On the other side, however, are the members of the Austrian school of economics, who say that the very rush of government spending, along with the expansionary monetary policy of the Federal Reserve, has made the economy weaker not stronger. Obviously, the differences between the Austrian and the Keynesian views are fundamental, so if I am to point out why Austrians do not support government “stimulus” efforts, I need to supply something other than the usual political rhetoric.
Of the two economic viewpoints, the Keynesian one is easier to explain and appeals to the sentiments of ordinary people. As long as individuals spend all their income on consumption goods and do it quickly, the economy will hum along. However, if people get nervous and save some of their money, the economy will slip into the doldrums and only can be rescued by government spending.
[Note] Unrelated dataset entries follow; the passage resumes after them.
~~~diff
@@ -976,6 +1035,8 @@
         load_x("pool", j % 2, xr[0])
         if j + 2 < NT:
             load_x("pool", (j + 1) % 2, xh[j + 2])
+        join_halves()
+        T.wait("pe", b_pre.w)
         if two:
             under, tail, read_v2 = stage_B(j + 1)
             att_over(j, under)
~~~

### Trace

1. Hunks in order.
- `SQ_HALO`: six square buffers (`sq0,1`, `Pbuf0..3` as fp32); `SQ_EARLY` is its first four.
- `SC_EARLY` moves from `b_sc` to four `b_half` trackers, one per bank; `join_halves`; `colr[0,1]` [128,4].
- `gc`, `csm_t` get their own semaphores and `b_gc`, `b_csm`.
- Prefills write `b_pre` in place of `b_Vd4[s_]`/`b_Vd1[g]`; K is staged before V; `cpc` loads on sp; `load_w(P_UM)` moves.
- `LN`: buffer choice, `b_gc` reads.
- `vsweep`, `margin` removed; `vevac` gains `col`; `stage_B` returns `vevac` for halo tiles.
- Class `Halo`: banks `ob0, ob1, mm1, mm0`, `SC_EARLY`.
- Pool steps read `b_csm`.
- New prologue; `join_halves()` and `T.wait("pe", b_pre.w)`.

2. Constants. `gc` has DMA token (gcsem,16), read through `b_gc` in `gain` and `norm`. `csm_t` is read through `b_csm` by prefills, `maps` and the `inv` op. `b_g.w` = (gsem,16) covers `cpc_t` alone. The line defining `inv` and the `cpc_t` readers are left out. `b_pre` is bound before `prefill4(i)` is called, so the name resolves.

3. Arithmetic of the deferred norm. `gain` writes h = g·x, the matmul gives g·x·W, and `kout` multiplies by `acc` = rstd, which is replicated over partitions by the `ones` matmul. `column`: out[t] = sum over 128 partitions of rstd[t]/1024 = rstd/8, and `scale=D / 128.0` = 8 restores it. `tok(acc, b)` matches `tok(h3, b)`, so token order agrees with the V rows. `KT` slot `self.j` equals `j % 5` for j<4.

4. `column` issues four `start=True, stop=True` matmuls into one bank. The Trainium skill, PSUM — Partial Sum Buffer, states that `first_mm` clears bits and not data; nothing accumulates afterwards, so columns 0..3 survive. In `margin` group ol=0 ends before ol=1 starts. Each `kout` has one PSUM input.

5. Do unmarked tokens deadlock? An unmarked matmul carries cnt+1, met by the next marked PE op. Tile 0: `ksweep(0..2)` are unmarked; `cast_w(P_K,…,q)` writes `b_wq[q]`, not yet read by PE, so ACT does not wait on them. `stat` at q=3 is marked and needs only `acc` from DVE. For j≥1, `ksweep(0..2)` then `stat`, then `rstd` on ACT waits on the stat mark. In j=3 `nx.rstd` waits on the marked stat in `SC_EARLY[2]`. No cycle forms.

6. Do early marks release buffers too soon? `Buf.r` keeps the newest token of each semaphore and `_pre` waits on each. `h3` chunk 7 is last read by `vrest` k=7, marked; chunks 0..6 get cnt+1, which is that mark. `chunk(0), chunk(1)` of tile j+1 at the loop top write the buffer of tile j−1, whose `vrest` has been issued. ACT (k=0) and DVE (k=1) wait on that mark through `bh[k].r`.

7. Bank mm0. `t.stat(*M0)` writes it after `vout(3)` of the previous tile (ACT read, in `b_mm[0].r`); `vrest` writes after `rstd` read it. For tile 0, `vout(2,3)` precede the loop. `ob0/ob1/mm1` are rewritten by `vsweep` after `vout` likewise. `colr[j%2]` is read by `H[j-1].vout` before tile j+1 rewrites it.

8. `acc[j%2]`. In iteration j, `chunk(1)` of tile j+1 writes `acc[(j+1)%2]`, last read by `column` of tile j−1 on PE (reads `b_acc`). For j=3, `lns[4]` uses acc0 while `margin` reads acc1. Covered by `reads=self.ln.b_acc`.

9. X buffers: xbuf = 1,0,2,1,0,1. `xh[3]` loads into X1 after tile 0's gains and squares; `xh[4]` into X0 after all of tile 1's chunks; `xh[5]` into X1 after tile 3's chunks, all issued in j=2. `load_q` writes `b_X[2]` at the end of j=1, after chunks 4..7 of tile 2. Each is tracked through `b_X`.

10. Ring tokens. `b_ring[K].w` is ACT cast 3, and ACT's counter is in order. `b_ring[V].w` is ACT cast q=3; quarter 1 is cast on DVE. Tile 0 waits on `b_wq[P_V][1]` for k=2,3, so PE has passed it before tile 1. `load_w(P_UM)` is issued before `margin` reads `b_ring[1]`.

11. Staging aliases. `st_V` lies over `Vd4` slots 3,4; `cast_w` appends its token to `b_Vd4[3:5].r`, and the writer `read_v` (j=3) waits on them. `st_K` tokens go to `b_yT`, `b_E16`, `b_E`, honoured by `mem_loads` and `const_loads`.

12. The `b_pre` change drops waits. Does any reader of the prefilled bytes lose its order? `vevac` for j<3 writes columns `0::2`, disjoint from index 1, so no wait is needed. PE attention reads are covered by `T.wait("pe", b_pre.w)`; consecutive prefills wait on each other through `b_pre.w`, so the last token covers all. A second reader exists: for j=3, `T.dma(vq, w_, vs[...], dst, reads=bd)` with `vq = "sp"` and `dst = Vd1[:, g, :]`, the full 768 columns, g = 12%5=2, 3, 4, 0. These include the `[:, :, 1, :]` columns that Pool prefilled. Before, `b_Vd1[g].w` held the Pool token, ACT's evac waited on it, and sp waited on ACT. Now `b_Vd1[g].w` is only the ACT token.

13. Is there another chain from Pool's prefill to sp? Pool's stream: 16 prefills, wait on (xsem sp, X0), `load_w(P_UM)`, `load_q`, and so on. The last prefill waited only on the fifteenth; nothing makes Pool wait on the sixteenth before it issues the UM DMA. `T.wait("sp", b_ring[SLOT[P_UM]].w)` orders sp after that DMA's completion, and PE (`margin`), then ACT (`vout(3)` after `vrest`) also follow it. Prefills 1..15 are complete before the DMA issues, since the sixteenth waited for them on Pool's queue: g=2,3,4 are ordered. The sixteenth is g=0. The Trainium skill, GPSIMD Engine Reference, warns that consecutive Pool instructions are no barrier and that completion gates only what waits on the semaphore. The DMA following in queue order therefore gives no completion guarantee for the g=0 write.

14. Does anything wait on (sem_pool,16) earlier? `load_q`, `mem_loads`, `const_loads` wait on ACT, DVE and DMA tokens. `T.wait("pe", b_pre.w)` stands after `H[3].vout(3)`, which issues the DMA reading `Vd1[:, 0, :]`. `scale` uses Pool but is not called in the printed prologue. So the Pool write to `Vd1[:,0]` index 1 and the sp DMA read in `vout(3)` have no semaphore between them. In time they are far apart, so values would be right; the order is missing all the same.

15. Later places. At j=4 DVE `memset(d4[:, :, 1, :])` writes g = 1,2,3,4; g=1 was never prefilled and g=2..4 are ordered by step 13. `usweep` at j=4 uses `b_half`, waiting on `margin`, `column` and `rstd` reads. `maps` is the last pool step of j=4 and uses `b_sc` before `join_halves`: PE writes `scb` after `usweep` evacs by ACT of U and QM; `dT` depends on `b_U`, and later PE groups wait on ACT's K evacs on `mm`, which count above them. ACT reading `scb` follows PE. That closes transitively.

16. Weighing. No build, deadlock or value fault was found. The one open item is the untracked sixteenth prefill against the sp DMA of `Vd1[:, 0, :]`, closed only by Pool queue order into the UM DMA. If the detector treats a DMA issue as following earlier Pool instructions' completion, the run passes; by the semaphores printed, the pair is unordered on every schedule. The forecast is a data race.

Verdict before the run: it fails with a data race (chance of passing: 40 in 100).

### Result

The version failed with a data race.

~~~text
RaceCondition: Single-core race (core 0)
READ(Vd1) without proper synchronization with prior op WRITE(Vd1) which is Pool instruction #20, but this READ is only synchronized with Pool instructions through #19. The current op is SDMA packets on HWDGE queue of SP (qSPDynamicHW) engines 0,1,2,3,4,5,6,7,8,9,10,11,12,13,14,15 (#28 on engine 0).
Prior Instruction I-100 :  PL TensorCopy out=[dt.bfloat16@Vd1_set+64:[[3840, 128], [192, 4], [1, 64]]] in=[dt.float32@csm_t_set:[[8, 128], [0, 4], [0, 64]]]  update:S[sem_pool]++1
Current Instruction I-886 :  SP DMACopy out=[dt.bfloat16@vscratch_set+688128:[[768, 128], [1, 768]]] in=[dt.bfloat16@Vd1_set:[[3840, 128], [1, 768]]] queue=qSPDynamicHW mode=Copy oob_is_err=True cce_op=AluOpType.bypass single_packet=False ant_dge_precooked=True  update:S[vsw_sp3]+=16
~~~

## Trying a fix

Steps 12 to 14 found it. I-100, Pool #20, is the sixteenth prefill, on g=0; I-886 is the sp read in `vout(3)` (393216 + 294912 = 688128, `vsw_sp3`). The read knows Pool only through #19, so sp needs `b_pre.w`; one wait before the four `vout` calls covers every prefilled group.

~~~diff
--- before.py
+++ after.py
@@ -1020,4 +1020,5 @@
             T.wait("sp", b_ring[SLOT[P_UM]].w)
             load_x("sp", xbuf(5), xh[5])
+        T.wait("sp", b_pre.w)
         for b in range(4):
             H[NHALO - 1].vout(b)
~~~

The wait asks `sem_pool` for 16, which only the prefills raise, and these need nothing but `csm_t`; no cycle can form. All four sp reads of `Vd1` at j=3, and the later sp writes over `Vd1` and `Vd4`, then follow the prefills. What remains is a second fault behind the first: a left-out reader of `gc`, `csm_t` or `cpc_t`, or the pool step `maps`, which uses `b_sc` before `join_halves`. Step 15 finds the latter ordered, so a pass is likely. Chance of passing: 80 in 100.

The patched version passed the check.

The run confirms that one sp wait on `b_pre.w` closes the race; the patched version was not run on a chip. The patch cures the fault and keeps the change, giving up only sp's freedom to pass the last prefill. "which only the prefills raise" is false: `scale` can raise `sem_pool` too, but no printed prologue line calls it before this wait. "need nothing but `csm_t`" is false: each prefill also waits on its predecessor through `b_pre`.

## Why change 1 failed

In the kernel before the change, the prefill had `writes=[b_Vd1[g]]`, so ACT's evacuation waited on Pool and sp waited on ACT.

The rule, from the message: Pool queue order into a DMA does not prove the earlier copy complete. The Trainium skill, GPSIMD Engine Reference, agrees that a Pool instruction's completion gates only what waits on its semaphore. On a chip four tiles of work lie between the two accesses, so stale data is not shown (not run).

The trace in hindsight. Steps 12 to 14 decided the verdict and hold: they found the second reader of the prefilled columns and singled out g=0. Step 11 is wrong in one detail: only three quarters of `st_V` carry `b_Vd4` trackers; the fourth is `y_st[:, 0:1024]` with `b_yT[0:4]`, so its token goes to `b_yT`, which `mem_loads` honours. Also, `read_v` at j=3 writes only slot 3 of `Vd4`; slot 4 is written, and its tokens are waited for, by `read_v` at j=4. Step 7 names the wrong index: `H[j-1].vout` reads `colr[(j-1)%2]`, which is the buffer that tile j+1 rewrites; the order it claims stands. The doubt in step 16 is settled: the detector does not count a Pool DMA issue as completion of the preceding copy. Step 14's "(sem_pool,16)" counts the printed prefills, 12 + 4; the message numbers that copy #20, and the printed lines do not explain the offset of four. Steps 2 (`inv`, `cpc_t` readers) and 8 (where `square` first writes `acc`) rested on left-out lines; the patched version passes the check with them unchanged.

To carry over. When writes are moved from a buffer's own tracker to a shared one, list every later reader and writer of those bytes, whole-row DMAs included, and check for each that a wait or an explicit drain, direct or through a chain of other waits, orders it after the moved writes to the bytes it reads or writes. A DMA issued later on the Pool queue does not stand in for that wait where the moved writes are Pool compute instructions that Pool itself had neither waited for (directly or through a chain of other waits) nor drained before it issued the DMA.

In the Keynesian viewpoint, an economy is a circular-flowing mechanism that simply needs enough money to keep the wheels greased. Nothing else matters, just as long as the money keeps flowing.
The Austrian View
Austrians hold to a much different viewpoint. Here I wish to deal with what Austrians call malinvestments and explain what they are and why they lead to recessions. While Keynesians believe that the only thing which matters is spending on consumer goods (with all factors of production, including labor and capital, simply following whatever spending patterns arise), Austrians understand that the structure of production matters.
The production structure is the mix of factors that are used to produce goods over time, and in a market economy the value that consumers place on the final, or consumption, goods will be imputed to the various factors. For example, during the housing boom, a number of factors went into that line of production, from building materials to real estate agents. While the government directed new credit into the housing market, the economy boomed as owners of the factors gained new income.
However, the market could not sustain the housing boom as home prices increased at much faster rates than individual incomes and home sales fell. Furthermore, the financial instruments created to help finance the boom also lost value as it became obvious the boom could not continue.
In the Keynesian view the housing boom did not need to end; all that was needed was for the government to throw even more money into it and have the Federal Reserve purchase at face value the financial paper that had lost real value.
Austrians, however, hold that there were massive malinvestments in housing, and that the malinvested factors needed either to be liquidated or transferred to other uses that would reflect the directions of consumer choices.
Austrians believe that once an unsustainable boom begins, a bust is inevitable, and further attempts to sustain the boom only pull the structure of production into more distorted and unwieldy shapes. Thus the “stimulus” spending, according to Austrians, has not sustained the economy, but rather has further disfigured it, guaranteeing more disruptions in the future.
There is no way to reconcile these two viewpoints. To Keynesians an economy is a homogeneous mix of goods that needs only more money to be sustained. Austrians, however, know better. They understand an economy is complex and full of heterogeneous factors. Government stimulus, they realize, only makes things worse.